Is that because the writer in movies is the guy right at the bottom of the pyramid?

The process is so slow and you can spend years and years in development hell with a script constantly doing the rounds, and trying to get funding, for something that ultimately does two weeks at the Curzon, Shaftesbury Avenue and is seem by about four thousand people. Which is nice, but on television the writer has more autonomy and inevitably, even though it's just on for one night, on that one night you'll get more of an audience.

Has the acting completely dried up?

No, not at all – I do bits and bobs. It's now become a question of time. I'd like to do more because I do miss it terribly. They're currently filming the last ever episode of No Angels, and to give me a sense of closure they gave me a tiny little part in that. And I wrote an episode of a series coming up next year called Hotel Babylon, and I've got a tiny part in that as well…

If autonomy is important to you, do you have ambitions to turn into what Russell now is, which is essentially a 'show-runner' – writer-producer-executive?

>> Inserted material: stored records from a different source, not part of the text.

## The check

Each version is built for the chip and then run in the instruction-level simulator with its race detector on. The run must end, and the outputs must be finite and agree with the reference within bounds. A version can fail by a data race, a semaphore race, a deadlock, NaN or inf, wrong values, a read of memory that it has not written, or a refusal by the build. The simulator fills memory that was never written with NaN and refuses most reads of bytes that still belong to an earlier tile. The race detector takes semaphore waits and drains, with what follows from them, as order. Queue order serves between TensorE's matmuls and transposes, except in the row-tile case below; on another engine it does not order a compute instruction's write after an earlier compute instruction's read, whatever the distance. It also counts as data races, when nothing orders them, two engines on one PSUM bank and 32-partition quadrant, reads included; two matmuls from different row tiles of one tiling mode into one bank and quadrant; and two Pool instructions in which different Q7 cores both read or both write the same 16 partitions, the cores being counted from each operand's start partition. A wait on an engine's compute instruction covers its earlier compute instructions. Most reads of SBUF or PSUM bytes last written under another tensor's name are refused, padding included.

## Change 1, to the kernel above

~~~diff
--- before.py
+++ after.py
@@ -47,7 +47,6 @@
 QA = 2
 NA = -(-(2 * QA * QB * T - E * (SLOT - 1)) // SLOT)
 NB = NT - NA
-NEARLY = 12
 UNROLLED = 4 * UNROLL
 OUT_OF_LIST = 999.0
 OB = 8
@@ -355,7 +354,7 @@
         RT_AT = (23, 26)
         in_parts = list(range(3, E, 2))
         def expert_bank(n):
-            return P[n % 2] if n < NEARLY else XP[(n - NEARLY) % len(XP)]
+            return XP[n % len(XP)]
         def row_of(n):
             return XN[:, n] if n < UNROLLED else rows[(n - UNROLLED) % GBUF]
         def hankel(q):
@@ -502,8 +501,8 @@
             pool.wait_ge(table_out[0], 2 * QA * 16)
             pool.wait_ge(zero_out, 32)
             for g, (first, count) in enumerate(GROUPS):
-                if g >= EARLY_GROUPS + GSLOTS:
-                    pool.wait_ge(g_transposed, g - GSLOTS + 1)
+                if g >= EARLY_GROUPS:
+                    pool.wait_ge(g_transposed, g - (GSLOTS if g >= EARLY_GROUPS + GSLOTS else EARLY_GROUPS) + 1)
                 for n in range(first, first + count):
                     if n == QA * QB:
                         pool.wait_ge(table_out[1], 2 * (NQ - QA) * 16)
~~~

Yeah, ultimately I'd like to do that. What he's doing is following quite an American model of working, where a show has a 'lead writer'. In America, all of the writers are producers as well. The thing Russell has which all writers want is to have as great a level of control over your work as possible, because otherwise things get taken out of your hands, and decisions are taken which you'll find hard to swallow. So ultimately to be in a position where you have control over your work is what all writers want.